Subnational Interference
In 2010, then-CSIS director Richard Fadden told CBC News that several municipal politicians in B.C. are under the “general influence of a foreign government.”He also said at least two cabinet ministers in two provinces are influenced by foreign powers.

The Globe and Mail later revealed that one of those two was former Ontario cabinet minister Michael Chan. The report said that CSIS was concerned that Chan had developed “too close” a relationship with the Chinese Consulate in Toronto and warned the provincial Liberal government at the time, though the government kept him in cabinet. Chan, who is now deputy mayor of Markham, Ont., sued the Globe over its reporting, but an Ontario court dismissed the lawsuit in 2024. He has not responded to requests for comment.
The identity of the second cabinet minister cited by Fadden hasn’t been publicly revealed. Neither of the governments in Ontario or B.C. from that time are in power now.
Dennis Molinaro, an author and former national security analyst and policy adviser to the federal government, says subnational influence operations are “the most underestimated threat in the malign foreign influence space.”

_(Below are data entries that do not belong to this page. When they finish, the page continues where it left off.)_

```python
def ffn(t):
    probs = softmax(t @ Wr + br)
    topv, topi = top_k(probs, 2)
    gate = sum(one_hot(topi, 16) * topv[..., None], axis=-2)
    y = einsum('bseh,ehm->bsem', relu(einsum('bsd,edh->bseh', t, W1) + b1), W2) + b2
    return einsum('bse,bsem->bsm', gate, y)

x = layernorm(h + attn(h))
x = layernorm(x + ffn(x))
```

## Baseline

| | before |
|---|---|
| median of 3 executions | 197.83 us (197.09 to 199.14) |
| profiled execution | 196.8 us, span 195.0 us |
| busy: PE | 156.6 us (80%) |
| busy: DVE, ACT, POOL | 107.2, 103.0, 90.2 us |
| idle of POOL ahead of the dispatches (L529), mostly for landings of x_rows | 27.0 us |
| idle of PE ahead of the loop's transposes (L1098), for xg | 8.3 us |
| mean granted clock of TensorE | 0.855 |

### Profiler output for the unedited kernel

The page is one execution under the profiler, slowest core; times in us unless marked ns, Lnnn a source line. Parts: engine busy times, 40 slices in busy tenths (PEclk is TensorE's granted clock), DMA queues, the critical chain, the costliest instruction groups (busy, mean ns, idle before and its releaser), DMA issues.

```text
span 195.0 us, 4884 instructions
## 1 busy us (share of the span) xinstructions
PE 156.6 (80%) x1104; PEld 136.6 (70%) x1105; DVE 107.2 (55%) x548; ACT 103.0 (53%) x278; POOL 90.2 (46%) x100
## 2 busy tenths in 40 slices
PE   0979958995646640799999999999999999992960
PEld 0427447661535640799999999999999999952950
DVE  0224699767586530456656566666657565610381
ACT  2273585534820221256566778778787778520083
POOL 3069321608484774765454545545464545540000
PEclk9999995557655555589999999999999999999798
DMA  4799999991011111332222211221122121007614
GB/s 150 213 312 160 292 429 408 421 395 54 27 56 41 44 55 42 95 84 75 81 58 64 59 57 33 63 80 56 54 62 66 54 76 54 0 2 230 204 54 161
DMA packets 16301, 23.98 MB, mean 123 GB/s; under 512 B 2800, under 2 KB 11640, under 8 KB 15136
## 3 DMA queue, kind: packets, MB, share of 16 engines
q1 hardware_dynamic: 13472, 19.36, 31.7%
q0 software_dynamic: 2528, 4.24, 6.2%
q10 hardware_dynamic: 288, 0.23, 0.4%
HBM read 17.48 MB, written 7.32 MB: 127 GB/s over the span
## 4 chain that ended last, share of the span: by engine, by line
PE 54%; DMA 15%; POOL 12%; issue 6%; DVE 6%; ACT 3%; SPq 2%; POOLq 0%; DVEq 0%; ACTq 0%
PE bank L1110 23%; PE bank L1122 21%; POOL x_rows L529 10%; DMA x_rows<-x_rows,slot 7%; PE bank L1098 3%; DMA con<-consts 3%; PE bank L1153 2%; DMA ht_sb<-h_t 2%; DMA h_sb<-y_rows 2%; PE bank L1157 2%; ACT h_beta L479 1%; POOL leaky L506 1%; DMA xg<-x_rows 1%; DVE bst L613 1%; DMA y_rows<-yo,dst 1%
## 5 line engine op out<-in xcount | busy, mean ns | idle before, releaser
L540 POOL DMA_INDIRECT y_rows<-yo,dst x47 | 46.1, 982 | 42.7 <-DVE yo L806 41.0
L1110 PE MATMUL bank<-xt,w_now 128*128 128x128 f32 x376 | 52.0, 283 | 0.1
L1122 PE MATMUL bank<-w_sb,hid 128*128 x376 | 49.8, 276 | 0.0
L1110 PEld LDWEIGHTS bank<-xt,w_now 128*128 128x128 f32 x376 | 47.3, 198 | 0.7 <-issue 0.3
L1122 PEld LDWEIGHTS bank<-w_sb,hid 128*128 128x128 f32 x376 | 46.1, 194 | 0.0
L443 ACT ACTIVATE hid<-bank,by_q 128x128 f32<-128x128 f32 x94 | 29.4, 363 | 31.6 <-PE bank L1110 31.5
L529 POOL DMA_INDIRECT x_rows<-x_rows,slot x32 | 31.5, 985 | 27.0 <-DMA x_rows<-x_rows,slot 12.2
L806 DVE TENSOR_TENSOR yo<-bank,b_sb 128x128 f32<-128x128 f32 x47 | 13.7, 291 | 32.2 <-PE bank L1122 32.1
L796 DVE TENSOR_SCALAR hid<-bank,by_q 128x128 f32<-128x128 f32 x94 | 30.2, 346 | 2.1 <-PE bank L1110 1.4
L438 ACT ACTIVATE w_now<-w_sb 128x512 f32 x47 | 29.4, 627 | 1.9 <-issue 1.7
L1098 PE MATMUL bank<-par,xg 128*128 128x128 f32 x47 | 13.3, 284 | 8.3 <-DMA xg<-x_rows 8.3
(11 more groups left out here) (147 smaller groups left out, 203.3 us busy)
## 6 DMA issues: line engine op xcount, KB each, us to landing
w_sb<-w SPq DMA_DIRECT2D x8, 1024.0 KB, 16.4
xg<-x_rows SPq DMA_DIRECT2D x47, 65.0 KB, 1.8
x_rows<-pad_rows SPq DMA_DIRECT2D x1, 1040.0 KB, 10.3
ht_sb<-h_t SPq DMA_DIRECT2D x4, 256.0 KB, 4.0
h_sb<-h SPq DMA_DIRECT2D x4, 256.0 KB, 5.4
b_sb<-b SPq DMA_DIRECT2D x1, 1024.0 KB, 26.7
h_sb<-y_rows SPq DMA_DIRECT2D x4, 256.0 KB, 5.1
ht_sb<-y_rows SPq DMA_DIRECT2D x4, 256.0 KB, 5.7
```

He added that subnational officials such as mayors, school board members, and university administrators are the ones whose decisions affect people’s everyday lives, including on issues related to transit and classrooms.
“Foreign actors have figured this out. The federal tier gets the headlines and the resources. The subnational tier gets the runway, and the access and relationships compound quietly over years,” he said.
He gave the example of a California state senator in 2017 proposing a bill to express support for Falun Dafa practitioners. He said after the Chinese Consulate in San Francisco wrote to the state legislature warning of damage to relations between the state and China, the state senate “bowed to the CCP pressure and shelved the proposed bill.”
“We watch the CCP campaigns targeting state-level officials, local interests. We’ve seen them at PTA meetings. They have been in full swing for years, and they’re increasing in intensity,” Pompeo said.